Monday, August 30, 2010

My Father's Oldsmobile...

This one, is true.



                My father passed away in August of 1999, after a lengthy hospital stay.  He had been in since April.
                I lived with Mom and Pop, at the home I grew up in. As they grew infirm in their age, I tried to take care of them as best I could, while working 2 regular jobs and whatever side work came along as a musician. One gig was at a local Indian Reservation, where I would run sound twice a year (May and October) for their juried native arts show and competition. It was a large job, which required me to set up gear the day before the event started.  I had taken the gear up, the day before and come home that evening. The next morning, I decided to take my car, as it was more comfortable that the 1979 ford F100 that had belonged to my father. MY car, an 1985 Cadillac, wouldn’t start. Dead. No reason. Irritated, I went to the truck. It also was dead. NOW, I was in trouble.
                I called my friend, who was helping me on the job, hoping he had not left yet and could swing by and get me. No luck there. Already gone. I had no one to call to get a ride.  The reservation  was 50 miles one way. Taking a cab was out of the question. I looked out in the driveway. My father’s car still sat, undisturbed, where it had been for many months. I knew for a fact, it hadn’t been run or started, in nearly a year. As Pop sickened, I drove him where he needed to go, in MY vehicle.  His was a 1974 Oldsmobile Delta 88. A brown, 4 door, no frills, family vehicle.

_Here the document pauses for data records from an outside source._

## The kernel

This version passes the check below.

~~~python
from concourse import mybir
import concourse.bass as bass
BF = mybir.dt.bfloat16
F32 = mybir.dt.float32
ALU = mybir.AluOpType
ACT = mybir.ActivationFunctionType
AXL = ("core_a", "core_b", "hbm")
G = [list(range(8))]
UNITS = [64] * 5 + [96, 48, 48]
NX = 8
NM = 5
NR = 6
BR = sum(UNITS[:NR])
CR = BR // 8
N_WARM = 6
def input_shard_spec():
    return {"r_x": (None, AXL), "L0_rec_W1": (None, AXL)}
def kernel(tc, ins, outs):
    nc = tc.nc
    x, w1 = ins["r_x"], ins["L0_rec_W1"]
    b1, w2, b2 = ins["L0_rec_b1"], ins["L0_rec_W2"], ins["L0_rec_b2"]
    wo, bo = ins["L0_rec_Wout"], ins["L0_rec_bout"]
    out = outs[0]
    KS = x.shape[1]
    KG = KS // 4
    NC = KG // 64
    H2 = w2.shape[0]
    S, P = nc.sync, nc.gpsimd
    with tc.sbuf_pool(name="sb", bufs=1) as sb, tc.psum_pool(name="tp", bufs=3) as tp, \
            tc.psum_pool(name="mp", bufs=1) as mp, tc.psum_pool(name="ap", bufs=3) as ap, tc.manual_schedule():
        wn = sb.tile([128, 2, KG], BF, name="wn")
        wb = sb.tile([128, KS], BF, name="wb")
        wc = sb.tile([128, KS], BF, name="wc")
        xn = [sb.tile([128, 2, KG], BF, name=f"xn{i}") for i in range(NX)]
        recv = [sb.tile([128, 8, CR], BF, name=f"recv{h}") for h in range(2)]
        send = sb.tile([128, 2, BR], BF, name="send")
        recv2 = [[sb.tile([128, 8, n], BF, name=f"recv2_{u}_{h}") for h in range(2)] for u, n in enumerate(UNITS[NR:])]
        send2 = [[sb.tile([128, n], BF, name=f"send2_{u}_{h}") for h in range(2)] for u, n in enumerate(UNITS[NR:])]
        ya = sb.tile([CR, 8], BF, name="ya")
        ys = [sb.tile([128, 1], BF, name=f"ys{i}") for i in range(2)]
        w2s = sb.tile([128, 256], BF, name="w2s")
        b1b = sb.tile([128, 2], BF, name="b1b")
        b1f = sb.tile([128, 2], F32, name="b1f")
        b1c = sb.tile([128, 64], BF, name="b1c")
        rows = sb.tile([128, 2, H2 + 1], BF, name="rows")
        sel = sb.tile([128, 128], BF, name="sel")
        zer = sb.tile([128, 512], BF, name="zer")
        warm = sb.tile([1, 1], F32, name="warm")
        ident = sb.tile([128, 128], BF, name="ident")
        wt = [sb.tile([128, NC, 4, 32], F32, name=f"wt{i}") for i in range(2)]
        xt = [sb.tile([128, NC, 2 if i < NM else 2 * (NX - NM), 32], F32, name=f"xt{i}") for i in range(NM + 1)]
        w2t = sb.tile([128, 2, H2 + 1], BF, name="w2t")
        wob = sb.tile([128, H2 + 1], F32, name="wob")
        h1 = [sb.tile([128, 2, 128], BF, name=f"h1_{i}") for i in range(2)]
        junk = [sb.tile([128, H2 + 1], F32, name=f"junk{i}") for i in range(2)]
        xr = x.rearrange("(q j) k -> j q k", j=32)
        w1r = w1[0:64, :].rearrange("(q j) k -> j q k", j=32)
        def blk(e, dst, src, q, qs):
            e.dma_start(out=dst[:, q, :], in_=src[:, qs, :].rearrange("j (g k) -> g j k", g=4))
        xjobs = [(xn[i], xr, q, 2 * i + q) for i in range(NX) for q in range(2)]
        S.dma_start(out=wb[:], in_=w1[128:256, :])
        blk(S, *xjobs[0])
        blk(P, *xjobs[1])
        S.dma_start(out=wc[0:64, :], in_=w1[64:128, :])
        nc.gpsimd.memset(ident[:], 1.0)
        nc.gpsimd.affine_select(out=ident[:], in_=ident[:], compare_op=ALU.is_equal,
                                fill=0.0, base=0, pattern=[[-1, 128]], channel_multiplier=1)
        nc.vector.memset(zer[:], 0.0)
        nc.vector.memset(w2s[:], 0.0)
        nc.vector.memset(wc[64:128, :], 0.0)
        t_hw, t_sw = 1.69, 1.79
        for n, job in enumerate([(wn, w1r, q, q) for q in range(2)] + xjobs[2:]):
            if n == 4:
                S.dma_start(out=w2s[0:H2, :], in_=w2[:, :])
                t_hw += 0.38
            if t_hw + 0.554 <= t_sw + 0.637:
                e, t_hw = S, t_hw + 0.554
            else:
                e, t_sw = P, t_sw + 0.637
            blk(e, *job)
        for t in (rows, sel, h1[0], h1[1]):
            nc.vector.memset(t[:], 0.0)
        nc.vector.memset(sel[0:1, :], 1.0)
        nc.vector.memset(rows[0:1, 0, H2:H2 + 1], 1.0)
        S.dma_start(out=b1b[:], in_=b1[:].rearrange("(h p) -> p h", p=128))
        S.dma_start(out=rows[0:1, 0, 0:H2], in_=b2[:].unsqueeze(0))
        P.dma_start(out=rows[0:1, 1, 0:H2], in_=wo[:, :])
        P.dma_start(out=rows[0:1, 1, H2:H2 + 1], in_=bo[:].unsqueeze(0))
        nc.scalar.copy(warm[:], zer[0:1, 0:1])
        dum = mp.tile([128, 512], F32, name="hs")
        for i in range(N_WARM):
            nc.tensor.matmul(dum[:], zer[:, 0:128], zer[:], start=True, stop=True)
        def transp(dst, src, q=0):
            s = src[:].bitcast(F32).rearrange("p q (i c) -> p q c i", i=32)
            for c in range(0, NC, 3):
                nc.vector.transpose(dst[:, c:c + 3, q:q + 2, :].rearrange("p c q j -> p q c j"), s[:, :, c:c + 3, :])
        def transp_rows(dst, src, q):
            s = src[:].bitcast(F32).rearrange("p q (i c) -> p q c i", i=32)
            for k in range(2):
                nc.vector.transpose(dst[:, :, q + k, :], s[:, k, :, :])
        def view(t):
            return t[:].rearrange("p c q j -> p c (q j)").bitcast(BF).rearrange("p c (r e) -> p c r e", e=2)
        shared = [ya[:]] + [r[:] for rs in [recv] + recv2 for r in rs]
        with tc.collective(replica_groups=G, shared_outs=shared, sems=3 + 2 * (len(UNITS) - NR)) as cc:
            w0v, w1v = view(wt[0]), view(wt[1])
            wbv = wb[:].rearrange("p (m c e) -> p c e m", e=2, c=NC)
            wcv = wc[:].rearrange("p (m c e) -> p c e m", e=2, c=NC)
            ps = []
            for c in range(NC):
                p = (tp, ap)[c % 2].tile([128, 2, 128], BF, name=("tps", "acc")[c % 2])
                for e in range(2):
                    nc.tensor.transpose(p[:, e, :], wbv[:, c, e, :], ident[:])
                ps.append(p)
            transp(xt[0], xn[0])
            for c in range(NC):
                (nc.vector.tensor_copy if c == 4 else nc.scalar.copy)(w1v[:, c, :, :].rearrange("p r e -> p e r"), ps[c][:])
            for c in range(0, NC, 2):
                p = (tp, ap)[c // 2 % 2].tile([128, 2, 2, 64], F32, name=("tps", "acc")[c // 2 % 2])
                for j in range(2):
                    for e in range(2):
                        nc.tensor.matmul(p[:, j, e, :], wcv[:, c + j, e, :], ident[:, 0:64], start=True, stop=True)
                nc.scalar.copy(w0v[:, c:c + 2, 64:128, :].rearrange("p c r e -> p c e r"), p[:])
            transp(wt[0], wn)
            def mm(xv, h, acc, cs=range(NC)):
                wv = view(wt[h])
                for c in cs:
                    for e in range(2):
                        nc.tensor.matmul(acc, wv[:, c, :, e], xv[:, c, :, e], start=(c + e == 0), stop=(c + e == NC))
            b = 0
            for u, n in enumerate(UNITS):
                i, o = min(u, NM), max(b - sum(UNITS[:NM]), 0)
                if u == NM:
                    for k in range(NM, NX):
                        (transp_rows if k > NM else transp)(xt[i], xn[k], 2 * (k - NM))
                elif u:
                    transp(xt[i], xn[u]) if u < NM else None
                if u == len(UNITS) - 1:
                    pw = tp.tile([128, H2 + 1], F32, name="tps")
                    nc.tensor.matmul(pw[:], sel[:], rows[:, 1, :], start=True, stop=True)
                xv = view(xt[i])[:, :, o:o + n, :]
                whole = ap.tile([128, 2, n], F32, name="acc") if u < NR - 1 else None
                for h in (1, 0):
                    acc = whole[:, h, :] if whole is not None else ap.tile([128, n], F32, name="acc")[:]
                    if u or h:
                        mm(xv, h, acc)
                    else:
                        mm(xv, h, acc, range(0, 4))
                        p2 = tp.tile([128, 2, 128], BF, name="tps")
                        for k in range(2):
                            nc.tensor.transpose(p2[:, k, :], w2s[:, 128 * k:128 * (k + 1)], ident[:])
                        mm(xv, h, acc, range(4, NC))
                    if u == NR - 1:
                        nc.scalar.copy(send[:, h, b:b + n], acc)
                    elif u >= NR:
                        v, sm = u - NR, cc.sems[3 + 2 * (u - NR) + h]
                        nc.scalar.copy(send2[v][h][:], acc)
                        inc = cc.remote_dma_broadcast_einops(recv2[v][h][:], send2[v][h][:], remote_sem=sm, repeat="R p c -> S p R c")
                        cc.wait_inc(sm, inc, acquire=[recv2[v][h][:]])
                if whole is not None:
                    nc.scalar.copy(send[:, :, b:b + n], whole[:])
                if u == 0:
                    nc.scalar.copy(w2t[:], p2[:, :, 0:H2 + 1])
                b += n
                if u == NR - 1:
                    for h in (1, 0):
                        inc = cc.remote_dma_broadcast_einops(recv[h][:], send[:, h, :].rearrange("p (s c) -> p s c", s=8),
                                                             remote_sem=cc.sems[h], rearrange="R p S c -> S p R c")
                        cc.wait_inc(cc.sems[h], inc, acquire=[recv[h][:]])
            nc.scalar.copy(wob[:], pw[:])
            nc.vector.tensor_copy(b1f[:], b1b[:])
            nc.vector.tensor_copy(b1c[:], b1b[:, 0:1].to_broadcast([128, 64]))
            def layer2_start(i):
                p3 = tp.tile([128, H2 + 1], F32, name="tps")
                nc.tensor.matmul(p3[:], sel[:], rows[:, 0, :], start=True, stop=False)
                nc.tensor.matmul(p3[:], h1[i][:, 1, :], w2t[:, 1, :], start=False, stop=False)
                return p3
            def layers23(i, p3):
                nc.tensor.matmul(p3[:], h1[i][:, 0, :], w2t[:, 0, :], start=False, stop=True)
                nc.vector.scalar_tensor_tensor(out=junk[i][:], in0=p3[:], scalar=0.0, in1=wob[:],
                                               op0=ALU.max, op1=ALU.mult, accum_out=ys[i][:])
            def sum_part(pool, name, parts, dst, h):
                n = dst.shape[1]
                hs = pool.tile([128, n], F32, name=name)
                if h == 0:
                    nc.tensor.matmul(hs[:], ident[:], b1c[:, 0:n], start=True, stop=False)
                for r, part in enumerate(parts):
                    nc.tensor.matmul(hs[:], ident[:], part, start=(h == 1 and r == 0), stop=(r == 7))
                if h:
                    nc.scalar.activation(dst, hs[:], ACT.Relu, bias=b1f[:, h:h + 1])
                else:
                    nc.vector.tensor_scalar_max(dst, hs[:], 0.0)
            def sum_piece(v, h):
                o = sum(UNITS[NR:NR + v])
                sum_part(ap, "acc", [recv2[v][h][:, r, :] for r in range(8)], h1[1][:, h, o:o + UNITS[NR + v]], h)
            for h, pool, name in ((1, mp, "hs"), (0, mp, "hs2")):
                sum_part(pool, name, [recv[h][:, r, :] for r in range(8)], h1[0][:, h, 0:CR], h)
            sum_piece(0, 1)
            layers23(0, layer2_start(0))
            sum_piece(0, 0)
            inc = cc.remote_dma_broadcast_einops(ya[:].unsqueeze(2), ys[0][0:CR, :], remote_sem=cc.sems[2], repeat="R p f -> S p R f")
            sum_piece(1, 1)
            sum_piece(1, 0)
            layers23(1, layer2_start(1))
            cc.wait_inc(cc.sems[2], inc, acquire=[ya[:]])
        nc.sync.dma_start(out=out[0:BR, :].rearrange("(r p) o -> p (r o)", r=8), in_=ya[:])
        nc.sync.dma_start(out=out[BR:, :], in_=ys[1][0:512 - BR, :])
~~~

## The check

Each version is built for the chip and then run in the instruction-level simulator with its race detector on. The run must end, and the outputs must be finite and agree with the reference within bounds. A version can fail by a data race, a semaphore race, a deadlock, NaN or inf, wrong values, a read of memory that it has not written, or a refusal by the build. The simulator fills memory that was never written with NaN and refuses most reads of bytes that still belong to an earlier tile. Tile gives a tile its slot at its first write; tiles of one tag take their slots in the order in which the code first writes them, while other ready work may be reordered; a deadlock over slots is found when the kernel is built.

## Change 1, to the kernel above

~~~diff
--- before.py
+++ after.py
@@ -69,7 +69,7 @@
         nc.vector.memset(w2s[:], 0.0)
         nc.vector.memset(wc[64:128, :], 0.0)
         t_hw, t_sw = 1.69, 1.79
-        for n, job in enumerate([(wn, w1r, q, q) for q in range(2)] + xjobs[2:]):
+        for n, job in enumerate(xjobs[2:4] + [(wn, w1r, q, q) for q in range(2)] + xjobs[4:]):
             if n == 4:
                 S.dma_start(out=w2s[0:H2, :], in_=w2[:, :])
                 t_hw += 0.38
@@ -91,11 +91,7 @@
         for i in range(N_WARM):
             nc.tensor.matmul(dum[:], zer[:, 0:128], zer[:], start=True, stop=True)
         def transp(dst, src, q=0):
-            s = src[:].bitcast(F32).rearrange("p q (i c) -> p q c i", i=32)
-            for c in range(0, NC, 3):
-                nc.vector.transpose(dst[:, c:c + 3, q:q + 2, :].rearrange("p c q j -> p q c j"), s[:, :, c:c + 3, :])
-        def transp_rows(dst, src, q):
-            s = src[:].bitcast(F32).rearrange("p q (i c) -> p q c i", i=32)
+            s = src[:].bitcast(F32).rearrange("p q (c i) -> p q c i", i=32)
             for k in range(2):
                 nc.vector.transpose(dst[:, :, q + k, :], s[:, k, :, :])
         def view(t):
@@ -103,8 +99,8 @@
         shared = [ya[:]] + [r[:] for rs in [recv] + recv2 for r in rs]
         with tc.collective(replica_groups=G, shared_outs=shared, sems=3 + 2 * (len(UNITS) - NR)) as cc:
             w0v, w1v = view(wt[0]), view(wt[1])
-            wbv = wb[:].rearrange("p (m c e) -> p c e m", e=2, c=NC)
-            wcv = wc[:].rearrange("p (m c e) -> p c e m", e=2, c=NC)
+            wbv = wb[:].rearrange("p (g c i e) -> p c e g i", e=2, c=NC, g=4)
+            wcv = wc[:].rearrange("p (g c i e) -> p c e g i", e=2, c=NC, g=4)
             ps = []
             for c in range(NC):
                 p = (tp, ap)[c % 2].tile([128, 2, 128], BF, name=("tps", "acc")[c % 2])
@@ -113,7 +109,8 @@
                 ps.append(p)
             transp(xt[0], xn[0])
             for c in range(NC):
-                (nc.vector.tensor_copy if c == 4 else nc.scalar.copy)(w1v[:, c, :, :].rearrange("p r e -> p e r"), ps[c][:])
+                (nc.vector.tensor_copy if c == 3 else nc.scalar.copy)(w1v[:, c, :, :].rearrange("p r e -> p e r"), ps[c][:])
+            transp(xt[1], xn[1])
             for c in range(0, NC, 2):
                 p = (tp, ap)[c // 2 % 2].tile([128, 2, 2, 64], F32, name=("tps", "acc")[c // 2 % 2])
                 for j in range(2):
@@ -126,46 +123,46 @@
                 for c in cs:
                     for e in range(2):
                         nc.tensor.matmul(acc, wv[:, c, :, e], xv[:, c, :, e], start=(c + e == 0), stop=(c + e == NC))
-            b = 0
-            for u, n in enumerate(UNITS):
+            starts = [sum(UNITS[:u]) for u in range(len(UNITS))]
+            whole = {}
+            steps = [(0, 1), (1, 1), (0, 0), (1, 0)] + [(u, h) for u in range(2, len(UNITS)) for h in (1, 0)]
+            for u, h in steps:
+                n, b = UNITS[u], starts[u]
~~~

It had not yet broken 45,000 miles. Pop was proud of his Olds.
                I went inside and asked my Mom, where she thought his car keys might be. She sat there for a moment, before telling me they were probably still in his pants pocket. We had yet to clean out his things from their bedroom. Neither one of us could yet bear to do it. So, I went rooting through his clothes. I found the keys in the last pair of pants he wore, the day I drove him to the emergency room.
                Rushing back outside, I unlocked the Olds and climbed in. The interior still smelled like him; the sweat of a working man, and cigar smoke. I put the key in the ignition and said
“Oh please, Pop. Please start.”
                When I turned the key in the ignition, that Rocket 350 motor roared to life on the 1st try. I opened the glove box and dug around for the insurance card. When I looked at it, I couldn’t help but burst into tears; there were 3 days left on my dead father’s car insurance. The exact amount of time I needed to do this job. I went back inside and sat on the couch, next to my Mom, still crying and showed her the card. She could see and hear the Olds running, as it was parked right outside the living room window. Mom smiled as she read the insurance card.
                “Well, he’s still trying to help you as best he can.”
                I drove Pop’s car for the next three days, without a problem.
                Paranormal? Maybe not. But I like to think so. Thanks Pop. I love and miss you both.